Activity: Look for the string "POOLq" in the listing. Copy each line that has it.
== Data records ==
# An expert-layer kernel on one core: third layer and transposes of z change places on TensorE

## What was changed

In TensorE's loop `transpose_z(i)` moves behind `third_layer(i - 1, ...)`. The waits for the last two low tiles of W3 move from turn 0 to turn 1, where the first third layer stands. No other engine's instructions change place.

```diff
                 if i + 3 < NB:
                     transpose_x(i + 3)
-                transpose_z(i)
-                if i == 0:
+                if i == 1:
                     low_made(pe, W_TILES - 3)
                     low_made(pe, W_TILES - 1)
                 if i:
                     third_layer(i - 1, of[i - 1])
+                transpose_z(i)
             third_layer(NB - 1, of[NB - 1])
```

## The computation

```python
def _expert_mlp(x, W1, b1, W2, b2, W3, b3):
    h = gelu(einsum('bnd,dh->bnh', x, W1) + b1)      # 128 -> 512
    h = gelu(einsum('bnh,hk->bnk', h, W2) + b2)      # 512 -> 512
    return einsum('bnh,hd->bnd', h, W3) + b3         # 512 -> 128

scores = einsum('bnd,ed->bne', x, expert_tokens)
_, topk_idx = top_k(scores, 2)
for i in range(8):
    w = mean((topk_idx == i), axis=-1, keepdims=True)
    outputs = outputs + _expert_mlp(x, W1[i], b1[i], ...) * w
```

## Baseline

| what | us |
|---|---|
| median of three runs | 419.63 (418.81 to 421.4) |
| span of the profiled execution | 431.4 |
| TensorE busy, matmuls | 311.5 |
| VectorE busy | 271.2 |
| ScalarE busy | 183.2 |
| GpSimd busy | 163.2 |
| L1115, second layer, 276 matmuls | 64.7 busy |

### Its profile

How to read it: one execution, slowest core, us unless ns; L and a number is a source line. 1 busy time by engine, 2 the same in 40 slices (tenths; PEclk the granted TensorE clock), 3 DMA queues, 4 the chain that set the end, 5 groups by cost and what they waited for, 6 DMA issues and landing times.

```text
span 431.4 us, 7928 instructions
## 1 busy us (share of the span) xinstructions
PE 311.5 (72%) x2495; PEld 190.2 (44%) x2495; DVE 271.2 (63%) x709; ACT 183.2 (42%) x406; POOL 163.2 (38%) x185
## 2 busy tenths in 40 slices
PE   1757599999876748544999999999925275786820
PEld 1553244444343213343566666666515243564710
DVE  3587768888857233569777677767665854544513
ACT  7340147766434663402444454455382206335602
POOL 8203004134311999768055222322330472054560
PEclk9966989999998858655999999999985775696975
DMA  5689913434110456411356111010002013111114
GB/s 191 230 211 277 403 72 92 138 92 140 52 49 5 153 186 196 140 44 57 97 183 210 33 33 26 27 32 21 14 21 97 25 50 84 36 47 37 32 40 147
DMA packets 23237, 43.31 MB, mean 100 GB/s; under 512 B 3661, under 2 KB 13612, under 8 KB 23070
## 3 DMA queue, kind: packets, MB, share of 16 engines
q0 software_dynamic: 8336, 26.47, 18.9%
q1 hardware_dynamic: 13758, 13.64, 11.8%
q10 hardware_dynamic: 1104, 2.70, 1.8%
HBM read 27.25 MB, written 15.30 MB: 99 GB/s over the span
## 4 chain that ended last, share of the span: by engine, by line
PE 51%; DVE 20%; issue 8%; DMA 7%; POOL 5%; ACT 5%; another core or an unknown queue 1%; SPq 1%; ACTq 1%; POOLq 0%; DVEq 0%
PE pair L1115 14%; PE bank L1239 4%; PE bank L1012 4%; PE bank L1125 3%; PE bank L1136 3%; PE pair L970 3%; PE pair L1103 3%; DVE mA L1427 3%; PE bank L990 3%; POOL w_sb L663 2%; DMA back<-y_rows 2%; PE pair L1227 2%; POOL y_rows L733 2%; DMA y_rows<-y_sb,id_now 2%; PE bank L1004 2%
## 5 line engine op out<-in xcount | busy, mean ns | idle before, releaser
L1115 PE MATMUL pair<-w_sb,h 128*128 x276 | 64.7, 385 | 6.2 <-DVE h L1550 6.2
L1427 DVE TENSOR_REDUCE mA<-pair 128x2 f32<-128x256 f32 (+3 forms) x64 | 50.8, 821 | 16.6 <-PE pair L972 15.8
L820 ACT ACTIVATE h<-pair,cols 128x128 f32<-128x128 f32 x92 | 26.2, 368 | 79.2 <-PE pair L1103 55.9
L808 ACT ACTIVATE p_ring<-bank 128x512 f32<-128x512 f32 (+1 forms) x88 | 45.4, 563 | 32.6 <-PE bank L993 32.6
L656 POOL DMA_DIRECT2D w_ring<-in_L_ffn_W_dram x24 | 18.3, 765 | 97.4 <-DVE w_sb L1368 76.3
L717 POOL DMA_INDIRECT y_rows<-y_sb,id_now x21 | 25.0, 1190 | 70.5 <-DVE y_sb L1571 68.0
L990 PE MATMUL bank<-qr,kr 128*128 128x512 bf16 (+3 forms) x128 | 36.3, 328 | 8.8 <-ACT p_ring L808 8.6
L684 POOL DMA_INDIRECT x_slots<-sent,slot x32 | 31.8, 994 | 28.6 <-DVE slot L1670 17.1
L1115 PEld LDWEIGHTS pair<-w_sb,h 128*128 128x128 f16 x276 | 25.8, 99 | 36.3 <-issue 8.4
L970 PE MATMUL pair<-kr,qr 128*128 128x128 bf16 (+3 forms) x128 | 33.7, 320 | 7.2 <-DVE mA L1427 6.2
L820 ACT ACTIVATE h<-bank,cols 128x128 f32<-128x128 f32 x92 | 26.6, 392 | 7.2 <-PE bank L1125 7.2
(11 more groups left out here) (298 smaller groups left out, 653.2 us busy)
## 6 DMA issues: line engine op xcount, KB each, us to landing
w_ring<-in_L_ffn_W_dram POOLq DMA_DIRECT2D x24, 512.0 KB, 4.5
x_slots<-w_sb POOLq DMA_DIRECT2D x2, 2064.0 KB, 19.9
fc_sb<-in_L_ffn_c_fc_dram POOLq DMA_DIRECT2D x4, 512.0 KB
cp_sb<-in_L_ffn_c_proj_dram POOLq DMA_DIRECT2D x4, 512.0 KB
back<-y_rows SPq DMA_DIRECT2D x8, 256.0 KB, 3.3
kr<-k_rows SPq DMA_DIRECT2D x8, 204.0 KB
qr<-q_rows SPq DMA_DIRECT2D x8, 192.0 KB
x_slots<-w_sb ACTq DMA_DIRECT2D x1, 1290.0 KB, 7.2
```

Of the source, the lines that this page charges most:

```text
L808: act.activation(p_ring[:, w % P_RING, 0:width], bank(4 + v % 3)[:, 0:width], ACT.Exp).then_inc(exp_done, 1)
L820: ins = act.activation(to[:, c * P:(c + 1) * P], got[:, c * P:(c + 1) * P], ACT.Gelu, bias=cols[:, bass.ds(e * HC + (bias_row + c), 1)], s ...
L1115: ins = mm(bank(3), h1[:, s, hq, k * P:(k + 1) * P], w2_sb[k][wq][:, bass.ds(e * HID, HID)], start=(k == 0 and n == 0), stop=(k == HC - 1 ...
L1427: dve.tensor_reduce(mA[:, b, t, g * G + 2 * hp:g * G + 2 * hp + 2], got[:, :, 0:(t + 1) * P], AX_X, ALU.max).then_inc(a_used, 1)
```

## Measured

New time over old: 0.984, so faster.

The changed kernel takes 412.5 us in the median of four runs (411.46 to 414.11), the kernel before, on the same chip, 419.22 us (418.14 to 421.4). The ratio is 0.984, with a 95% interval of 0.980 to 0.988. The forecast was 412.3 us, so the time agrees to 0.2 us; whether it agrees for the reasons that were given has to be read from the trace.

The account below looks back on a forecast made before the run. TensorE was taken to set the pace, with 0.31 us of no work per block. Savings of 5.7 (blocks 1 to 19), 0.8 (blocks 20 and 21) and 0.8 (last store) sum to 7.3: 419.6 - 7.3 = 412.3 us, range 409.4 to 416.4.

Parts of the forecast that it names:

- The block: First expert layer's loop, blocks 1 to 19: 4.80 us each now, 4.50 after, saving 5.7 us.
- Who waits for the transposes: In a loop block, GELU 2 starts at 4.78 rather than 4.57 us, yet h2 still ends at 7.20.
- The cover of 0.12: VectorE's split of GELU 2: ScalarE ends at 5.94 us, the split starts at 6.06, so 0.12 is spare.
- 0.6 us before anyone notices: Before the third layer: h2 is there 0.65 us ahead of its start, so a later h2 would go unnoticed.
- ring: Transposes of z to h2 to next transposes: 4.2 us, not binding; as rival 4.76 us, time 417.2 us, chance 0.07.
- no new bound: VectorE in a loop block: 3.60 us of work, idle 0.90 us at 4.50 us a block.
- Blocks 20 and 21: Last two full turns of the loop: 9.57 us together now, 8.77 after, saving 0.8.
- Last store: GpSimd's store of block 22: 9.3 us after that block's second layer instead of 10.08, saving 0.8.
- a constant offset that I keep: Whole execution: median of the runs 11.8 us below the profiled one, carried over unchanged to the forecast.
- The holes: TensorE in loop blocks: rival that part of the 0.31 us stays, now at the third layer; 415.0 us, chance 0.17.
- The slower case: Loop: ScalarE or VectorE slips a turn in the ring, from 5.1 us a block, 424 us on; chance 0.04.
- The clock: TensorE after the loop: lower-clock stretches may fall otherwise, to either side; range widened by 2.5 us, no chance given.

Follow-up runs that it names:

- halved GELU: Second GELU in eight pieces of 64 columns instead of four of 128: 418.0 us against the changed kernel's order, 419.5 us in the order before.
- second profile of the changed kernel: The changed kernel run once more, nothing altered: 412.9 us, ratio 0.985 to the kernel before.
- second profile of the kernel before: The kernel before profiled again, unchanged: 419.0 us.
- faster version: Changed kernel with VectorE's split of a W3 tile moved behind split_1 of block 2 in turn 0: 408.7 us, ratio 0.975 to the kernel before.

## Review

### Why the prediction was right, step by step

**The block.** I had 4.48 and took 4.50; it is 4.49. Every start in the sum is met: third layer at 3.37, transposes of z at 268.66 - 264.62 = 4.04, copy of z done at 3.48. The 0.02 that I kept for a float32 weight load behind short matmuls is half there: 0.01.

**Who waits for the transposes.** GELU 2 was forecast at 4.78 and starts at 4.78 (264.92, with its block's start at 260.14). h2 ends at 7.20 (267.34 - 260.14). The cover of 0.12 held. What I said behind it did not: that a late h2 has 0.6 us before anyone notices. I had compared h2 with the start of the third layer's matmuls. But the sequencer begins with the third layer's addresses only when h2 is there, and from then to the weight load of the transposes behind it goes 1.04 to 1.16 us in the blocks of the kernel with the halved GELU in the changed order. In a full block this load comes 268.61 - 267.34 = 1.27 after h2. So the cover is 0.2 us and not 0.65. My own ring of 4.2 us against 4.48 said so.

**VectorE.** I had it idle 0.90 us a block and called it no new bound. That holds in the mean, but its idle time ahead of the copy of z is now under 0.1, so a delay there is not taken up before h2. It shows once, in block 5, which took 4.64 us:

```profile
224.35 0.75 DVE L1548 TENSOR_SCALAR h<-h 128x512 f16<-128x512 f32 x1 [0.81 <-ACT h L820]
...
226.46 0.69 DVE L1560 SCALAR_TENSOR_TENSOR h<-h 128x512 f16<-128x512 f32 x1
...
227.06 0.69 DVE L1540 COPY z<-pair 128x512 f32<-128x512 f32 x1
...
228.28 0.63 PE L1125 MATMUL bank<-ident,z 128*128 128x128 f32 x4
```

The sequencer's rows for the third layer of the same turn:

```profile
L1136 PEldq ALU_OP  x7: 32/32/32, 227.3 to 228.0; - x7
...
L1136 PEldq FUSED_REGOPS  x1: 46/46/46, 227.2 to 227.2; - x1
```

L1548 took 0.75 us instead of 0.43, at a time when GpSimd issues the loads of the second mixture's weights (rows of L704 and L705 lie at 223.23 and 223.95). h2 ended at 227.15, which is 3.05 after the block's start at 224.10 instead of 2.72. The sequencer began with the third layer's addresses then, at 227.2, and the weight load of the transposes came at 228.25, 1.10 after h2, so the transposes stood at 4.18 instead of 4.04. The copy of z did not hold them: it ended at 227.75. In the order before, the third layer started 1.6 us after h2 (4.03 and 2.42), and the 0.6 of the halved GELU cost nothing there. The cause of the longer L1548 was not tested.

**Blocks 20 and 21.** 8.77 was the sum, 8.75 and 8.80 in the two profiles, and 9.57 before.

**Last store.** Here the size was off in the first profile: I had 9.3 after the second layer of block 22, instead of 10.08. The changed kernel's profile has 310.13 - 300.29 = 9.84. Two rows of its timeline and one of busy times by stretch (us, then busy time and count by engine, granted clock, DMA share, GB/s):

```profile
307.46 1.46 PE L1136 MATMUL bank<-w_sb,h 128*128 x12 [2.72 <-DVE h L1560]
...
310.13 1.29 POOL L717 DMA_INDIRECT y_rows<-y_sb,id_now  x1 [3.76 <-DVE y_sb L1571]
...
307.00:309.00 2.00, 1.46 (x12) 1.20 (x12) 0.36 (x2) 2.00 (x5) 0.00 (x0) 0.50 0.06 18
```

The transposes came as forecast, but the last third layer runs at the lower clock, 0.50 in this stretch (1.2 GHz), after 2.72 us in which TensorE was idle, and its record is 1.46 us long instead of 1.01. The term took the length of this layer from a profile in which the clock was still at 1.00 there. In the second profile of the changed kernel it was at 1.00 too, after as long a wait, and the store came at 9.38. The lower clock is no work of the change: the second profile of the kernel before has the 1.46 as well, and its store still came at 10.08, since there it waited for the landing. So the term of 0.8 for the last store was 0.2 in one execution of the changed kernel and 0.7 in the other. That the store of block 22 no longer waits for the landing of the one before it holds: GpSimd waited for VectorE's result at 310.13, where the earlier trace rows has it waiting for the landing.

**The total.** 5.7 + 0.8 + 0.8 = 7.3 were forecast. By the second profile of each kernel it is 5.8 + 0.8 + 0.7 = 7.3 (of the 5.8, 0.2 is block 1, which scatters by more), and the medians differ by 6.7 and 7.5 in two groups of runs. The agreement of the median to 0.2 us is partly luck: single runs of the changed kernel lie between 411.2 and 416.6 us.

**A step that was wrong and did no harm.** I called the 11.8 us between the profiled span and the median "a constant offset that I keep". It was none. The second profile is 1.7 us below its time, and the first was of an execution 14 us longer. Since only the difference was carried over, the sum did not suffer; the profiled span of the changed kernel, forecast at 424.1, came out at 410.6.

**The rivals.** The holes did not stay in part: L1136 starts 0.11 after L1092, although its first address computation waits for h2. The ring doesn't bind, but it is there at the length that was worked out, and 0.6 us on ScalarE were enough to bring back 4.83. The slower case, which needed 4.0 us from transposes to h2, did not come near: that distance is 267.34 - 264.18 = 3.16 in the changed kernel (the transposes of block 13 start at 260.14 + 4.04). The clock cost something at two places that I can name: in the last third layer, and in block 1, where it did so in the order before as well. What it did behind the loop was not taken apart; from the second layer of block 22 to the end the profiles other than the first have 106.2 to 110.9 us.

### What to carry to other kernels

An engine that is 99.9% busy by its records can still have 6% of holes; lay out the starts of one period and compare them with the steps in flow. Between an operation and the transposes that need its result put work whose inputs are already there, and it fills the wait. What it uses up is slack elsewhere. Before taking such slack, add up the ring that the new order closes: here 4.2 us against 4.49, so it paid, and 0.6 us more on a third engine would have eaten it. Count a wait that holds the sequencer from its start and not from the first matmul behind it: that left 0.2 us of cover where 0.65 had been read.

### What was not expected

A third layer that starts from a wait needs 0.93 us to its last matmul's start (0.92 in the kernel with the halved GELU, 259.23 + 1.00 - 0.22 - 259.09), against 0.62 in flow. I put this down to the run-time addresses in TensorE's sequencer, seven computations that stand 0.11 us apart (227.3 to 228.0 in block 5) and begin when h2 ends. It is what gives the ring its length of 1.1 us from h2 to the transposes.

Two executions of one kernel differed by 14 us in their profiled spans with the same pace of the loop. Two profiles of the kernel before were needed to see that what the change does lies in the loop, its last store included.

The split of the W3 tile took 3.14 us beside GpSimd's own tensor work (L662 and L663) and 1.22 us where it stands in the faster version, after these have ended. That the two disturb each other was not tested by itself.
===
== Data records ==
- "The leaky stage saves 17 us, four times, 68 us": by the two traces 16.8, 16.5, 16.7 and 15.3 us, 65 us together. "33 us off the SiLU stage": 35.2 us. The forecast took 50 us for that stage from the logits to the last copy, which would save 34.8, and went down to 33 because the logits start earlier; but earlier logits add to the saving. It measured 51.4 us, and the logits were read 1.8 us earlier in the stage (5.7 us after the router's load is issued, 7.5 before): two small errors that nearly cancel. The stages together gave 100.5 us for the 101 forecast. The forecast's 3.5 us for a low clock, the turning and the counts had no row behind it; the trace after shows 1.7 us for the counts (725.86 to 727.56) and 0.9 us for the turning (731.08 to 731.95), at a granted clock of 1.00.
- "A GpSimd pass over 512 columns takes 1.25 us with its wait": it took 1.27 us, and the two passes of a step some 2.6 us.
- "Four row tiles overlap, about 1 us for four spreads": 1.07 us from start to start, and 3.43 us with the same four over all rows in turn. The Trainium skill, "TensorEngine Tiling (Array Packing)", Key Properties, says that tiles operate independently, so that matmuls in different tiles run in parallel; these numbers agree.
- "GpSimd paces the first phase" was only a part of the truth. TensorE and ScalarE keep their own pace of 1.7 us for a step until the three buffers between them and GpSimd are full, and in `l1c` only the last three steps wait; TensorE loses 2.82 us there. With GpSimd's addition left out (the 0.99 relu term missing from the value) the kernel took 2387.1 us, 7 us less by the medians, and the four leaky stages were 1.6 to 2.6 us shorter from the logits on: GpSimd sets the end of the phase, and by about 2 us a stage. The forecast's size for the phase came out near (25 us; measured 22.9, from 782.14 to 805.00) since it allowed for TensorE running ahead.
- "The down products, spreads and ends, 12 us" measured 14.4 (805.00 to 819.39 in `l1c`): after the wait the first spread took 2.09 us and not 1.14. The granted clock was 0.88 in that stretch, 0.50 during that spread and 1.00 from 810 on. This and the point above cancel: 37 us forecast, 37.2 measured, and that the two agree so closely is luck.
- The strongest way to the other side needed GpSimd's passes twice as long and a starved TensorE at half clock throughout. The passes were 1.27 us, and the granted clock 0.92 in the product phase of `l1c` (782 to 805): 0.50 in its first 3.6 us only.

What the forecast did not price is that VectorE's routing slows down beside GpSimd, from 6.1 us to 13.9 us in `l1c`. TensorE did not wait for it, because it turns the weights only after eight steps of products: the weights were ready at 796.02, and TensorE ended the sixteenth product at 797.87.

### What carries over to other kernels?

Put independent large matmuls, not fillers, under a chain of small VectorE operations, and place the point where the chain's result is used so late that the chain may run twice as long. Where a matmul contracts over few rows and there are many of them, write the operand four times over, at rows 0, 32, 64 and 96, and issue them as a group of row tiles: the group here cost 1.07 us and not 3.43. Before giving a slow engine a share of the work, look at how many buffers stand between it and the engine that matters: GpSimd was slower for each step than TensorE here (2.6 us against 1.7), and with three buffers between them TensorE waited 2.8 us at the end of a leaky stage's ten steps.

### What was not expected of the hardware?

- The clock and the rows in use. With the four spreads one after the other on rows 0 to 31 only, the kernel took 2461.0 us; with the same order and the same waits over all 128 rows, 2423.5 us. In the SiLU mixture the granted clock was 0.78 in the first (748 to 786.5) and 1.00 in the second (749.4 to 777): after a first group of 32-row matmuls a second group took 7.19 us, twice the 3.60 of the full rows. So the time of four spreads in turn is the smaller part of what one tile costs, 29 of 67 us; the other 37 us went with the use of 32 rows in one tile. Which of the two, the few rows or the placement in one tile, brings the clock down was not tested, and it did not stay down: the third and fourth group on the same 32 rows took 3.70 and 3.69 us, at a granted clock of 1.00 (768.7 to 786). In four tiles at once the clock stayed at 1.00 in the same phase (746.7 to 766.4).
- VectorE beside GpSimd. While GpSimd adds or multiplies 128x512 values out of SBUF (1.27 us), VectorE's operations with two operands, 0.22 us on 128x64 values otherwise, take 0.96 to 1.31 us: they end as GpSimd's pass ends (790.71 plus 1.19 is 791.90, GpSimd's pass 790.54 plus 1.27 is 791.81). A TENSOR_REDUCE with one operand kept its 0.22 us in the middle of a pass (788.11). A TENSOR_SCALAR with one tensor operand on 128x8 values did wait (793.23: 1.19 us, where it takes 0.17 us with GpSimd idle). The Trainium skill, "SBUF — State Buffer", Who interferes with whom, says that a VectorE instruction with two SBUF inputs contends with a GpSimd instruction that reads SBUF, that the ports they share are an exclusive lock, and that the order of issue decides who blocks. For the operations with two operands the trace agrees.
===
== Data records ==
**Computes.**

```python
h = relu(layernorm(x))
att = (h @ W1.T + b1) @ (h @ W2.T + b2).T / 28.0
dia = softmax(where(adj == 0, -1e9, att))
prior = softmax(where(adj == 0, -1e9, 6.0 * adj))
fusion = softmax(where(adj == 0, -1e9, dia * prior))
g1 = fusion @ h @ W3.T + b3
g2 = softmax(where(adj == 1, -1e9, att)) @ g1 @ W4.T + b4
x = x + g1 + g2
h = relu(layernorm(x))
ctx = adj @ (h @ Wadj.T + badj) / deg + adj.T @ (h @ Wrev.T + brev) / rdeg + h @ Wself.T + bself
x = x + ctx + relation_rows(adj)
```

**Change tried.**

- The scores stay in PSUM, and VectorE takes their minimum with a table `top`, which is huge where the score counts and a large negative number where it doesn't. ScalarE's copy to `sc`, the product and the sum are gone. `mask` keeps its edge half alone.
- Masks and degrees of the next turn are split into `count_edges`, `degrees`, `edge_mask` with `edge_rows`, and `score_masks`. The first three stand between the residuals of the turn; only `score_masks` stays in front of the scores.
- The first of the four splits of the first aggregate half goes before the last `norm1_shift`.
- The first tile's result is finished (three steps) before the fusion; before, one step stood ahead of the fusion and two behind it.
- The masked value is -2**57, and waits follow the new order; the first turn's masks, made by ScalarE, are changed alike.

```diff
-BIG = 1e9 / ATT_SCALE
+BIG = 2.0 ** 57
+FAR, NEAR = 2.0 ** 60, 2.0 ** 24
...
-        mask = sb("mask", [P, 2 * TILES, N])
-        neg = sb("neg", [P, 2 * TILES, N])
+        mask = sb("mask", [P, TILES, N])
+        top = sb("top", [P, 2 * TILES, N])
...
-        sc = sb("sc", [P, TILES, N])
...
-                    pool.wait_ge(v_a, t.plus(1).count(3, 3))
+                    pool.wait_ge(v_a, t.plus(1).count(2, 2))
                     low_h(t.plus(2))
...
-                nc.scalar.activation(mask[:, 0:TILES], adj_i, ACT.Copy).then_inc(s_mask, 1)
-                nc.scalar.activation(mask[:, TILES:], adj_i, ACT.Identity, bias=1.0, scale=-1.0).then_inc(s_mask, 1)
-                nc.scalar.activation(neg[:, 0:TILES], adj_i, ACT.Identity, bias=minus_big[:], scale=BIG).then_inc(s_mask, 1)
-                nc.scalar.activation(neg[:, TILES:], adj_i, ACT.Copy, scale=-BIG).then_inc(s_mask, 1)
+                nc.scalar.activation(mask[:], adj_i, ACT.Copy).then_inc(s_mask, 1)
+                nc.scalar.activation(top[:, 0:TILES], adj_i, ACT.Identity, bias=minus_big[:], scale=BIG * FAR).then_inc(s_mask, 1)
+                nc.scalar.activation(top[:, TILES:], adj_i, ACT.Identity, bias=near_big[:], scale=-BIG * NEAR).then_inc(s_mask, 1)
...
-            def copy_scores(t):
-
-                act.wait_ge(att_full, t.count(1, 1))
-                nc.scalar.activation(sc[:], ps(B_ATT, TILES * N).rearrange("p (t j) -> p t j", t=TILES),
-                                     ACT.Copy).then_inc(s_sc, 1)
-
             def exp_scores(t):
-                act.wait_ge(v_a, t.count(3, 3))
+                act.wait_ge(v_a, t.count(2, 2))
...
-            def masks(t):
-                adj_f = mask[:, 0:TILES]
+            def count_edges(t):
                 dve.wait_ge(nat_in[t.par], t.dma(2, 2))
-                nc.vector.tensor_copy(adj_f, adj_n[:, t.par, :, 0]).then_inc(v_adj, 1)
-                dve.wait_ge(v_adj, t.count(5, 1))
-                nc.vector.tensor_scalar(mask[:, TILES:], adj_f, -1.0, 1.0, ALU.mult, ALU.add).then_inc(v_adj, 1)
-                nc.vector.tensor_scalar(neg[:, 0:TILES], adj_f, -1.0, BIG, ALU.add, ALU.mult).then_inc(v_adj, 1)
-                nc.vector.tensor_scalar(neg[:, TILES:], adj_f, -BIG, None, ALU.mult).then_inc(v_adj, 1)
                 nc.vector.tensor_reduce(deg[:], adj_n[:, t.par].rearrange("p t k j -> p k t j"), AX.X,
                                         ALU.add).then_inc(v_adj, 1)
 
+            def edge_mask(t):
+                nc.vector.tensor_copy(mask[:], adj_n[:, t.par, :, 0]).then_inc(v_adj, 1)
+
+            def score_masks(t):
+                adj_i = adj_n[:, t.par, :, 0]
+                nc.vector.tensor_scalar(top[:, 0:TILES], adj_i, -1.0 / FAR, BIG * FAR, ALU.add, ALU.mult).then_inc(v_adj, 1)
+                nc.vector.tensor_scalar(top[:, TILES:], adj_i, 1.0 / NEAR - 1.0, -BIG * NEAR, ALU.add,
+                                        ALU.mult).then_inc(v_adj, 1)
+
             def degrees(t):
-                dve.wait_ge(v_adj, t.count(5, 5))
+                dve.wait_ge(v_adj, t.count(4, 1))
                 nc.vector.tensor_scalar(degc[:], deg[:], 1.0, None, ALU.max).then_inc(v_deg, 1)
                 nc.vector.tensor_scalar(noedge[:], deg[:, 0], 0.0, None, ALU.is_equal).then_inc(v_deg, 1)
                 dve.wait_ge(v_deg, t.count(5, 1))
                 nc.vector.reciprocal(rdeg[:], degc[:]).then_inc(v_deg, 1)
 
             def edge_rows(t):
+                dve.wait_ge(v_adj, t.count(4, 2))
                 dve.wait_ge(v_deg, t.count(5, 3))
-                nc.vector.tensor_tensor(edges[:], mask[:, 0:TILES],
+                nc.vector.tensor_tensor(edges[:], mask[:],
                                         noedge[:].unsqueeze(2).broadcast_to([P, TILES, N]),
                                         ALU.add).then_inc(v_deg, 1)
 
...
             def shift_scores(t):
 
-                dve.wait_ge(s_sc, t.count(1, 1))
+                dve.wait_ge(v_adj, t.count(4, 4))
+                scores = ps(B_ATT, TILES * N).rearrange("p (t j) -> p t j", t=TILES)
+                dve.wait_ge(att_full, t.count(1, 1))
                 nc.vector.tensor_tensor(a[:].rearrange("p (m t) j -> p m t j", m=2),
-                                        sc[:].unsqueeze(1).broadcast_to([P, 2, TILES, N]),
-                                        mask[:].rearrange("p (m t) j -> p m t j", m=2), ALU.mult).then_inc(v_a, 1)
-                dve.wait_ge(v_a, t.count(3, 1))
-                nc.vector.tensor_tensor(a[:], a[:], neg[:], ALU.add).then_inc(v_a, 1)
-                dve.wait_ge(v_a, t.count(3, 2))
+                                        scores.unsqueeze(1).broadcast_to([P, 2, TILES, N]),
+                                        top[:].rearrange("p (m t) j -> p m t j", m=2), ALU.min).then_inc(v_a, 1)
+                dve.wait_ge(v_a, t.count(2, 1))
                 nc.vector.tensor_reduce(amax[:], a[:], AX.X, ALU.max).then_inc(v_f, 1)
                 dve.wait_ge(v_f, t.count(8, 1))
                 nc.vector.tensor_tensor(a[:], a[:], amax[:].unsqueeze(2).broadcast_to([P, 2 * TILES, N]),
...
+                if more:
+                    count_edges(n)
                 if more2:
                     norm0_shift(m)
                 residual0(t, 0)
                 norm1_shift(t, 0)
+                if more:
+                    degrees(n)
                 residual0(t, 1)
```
===
Task solution:
PE 51%; DVE 20%; issue 8%; DMA 7%; POOL 5%; ACT 5%; another core or an unknown queue 1%; SPq 1%; ACTq 1%; POOLq 0%; DVEq 0%
w_ring<-in_L_ffn_W_dram POOLq DMA_DIRECT2D x24, 512.0 KB, 4.5
x_slots<-w_sb POOLq DMA_DIRECT2D x2, 2064.0 KB, 19.9
fc_sb<-in_L_ffn_c_fc_dram POOLq DMA_DIRECT2D x4, 512.0 KB
cp_sb<-in_L_ffn_c_proj_dram POOLq DMA_DIRECT2D x4, 512.0 KB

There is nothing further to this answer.